The new school building (Block D in 2017) was officially opened by the Minister for Public Instruction, John Huxham, on 24 January 1921. Block D was set on concrete piers and was roofed with asbestos slates, with three large ornamental ventilating fleches on the roof, and decorative timber work to the three projecting gables. The central wing contained six classrooms, including a chemistry lecture room (with four large rooms and two smaller, for a total of 180 pupils); separate male and female teachers rooms, located between the first and second, and fifth and sixth classrooms; and separate hat and coat rooms for boys and girls (accessed off the verandah), partitioned off the northern part of the second and fifth classrooms and the teachers rooms. The ceilings were coved, with metal tie rods, and ventilation ducts ran between the ceiling vents and the fleches. A central gabled verandah annexe to the north had stairs up to an entry porch and hall, with a room for the head teacher on the west side, and for the record clerk and library on the east side. A verandah, with two sets of stairs, ran along the north side of the central wing, connecting with the verandah annexe's entrance hall and two end corridors located between the central wing and the east and west wings, which were perpendicular to the main wing.

The two end wings (which could accommodate a total of 100 pupils) had their own side verandah and stairs. The east wing contained a chemistry room, and a mechanical drawing and physics room, with a balance room, polariscope (used for examining substances) room and store between the main rooms. The west wing contained a bookkeeping room and domestic science room, separated by a fitting room and store. The understorey was open, except for under the verandah annexe, and some battening, and the floor was concreted. Male and female hand basins were located under the verandah annexe. Three additional piers were provided to support the balance table in the eastern wing (not extant, although their position is still discernible in the understorey's concrete floor).

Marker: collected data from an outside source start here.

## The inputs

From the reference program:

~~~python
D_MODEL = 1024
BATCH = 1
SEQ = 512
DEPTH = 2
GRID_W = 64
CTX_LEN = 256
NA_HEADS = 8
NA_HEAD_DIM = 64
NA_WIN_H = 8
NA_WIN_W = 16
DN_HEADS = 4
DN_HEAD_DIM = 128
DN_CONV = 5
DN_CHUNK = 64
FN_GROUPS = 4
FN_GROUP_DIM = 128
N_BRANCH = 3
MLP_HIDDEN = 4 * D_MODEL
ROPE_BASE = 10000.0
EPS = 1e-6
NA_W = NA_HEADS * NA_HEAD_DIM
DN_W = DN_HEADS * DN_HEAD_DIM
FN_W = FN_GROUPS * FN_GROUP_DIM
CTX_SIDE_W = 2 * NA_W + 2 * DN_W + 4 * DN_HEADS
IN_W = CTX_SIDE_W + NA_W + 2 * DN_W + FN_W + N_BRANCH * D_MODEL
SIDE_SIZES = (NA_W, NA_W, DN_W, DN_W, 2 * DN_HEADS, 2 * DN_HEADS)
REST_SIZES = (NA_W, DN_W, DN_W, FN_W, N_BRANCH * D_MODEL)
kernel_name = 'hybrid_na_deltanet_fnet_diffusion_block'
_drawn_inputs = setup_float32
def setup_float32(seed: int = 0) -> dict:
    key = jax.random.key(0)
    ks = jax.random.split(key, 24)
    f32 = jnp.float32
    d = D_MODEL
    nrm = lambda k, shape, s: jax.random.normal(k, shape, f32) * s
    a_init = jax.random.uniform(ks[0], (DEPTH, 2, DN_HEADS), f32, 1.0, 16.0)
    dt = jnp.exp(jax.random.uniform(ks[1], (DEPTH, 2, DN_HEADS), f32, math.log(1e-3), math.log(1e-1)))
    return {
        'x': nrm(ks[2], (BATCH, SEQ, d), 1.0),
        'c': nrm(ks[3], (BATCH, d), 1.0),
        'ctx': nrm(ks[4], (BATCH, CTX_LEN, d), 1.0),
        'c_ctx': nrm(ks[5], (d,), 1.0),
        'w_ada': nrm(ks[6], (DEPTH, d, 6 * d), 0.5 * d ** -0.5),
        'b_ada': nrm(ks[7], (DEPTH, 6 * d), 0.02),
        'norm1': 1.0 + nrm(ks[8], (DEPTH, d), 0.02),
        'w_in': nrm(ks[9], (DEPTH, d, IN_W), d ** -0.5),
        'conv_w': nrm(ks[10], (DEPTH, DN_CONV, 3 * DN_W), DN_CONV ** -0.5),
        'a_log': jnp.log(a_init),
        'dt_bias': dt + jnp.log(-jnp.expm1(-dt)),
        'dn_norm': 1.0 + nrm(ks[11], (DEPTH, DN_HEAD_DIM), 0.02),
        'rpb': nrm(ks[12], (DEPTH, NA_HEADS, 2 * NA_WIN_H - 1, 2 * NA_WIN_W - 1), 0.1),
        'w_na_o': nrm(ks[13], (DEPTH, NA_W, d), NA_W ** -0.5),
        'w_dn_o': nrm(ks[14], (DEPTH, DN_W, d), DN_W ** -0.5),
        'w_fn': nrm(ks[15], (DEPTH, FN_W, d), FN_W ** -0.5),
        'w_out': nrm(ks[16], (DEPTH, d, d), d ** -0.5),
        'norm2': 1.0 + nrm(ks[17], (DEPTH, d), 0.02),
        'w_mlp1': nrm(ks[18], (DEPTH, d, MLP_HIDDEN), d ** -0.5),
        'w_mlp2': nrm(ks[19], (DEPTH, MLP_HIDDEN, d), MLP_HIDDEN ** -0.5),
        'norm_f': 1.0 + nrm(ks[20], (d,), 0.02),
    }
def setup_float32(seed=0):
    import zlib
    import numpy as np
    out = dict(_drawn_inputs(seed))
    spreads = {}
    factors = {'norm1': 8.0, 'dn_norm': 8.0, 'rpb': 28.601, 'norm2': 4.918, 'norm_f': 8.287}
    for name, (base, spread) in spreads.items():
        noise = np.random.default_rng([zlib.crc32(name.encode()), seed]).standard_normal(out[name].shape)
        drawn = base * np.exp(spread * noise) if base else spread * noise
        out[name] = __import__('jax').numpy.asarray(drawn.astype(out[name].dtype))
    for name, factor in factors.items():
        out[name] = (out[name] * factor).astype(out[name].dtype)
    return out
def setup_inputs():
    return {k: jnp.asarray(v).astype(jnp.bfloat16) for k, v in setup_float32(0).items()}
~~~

Bundaberg received the third purpose-built high school of the suburban timber school building type, after Gympie State High School and Lockyer State High School, Gatton (similar new buildings were opened at both schools in 1917). As the original buildings at the latter schools were demolished in the 1950s, Bundaberg's Block D is now the earliest surviving purpose-built state high school building of its type in Queensland.

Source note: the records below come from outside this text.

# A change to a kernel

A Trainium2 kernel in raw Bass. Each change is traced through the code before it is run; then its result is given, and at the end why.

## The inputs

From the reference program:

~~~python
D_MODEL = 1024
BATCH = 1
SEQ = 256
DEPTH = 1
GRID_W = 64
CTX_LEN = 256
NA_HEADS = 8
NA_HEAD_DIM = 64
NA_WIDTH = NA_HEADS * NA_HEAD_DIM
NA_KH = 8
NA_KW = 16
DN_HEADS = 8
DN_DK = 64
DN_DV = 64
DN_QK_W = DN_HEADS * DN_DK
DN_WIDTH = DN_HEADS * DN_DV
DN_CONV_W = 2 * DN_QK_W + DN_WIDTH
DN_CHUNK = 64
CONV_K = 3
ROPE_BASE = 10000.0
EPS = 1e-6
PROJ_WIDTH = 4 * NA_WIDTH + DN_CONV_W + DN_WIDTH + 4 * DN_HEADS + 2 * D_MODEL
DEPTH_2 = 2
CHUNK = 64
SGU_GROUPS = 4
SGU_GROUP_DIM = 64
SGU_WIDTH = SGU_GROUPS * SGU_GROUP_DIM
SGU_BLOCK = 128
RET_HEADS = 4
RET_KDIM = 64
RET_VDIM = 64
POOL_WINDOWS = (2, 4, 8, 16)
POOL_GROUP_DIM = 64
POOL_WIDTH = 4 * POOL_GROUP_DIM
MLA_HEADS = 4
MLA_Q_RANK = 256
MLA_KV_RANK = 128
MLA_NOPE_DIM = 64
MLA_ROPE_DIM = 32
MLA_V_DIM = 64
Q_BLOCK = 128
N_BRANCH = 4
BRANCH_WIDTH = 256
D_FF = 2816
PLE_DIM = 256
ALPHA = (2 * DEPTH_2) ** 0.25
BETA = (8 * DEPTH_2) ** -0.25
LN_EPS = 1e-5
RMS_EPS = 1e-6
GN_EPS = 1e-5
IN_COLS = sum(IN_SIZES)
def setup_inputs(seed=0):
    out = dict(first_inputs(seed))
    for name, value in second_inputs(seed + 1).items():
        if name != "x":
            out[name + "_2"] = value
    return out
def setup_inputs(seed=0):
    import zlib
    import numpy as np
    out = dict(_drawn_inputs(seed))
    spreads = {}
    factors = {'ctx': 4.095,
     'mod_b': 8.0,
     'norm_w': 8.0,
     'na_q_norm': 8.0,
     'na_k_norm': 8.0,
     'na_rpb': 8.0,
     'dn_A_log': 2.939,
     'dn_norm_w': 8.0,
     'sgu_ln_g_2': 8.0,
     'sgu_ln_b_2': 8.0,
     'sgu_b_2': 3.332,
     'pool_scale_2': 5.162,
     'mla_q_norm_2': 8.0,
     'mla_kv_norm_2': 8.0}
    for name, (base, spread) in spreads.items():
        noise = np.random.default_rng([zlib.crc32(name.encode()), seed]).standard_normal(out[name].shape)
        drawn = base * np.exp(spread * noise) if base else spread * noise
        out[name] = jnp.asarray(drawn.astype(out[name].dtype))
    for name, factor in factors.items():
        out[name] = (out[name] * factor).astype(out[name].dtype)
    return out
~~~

A smaller building (the eastern wing of Block G in 2017) was also constructed, as an annexe for cookery and woodworking classes, just to the south of Block D, with a parade ground between the two buildings. The annexe was lowset, with a Dutch gable roof which was sheeted with red fibre cement tiles. It had a cookery classroom on the east side, and a larger woodworking classroom on the west side. The interior had a coved ceiling with exposed metal ties. The walls of the woodworking room were unlined. There was a verandah on the north side, and a stair to the verandah led to a small, central, projecting bay with a gable roof. The walls were clad externally with weatherboards. The windows were casements, and two stove recesses, projecting from the southern elevation of the cookery classroom, had separate skillion roofs with short chimneys. Although it predates standard designs for vocational buildings that were introduced in 1928, Block G shares a number of characteristics of the later buildings: it is lowset, timber framed, with a Dutch gable roof, a verandah, and a pair of stove recesses for the cookery classroom.

The spacious new grounds in Bundaberg South allowed the high school to finally have sporting facilities: a tennis court was opened in July 1921, and a cricket pitch was formed by December.

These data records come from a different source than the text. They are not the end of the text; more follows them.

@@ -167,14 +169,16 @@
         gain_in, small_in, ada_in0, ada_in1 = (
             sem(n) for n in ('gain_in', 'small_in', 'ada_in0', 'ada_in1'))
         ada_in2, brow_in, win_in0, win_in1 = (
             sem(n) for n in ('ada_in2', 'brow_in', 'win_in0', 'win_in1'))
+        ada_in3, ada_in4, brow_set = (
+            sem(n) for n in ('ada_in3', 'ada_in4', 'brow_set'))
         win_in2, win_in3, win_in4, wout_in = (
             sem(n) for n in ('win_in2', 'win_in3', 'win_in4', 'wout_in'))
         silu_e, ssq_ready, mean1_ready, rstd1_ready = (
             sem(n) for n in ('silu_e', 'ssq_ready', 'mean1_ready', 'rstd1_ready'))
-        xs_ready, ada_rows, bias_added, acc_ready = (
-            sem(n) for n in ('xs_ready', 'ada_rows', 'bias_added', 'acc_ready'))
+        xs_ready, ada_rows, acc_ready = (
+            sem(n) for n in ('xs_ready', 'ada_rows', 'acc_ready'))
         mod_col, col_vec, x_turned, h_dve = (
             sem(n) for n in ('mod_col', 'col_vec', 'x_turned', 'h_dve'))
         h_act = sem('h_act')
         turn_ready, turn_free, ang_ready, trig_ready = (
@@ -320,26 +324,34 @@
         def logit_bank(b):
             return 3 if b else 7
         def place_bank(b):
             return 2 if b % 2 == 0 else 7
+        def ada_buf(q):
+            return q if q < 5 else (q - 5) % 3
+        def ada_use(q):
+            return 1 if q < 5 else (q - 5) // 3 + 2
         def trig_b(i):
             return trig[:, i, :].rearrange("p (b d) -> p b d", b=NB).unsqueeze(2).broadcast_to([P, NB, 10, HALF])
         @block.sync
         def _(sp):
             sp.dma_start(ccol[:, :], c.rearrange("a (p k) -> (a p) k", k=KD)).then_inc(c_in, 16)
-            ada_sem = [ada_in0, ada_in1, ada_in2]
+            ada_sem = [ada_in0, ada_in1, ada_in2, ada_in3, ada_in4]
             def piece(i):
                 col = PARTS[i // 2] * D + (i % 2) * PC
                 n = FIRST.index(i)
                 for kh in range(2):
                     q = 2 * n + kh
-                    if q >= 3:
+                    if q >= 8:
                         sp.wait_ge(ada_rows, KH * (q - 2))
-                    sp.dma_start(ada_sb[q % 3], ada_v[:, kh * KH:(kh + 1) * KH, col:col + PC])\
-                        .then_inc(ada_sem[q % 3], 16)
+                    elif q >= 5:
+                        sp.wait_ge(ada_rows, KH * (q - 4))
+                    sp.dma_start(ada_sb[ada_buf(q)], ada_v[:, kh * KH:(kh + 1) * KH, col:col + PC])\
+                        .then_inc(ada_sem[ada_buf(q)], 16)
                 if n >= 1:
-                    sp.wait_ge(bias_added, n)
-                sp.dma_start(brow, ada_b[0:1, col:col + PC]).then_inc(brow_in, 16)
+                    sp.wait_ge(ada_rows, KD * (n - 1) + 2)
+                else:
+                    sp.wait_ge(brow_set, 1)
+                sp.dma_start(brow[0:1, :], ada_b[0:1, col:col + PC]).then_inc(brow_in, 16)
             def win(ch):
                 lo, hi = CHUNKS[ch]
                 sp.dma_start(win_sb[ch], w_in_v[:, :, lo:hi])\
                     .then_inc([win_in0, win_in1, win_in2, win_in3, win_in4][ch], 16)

During the 1920s, some changes were made to the school buildings, and the size of the school grounds. Motor shafts were bolted to concrete foundations under the woodworking half of Block G c. 1921, and in 1923 the school reserve was increased to 17 acre, 1 rood and 33 sqperch. In 1925–6 the old sugar laboratory was moved from its Quay Street site to the Bundaberg State High School and Technical College, east of Block G - where it was used for woodworking. Block G was then converted solely to domestic science use, with a lined and ceiled dressmaking classroom (and curtained-off dining area) replacing the woodworking classroom, and a new servery in the partition with the cookery room.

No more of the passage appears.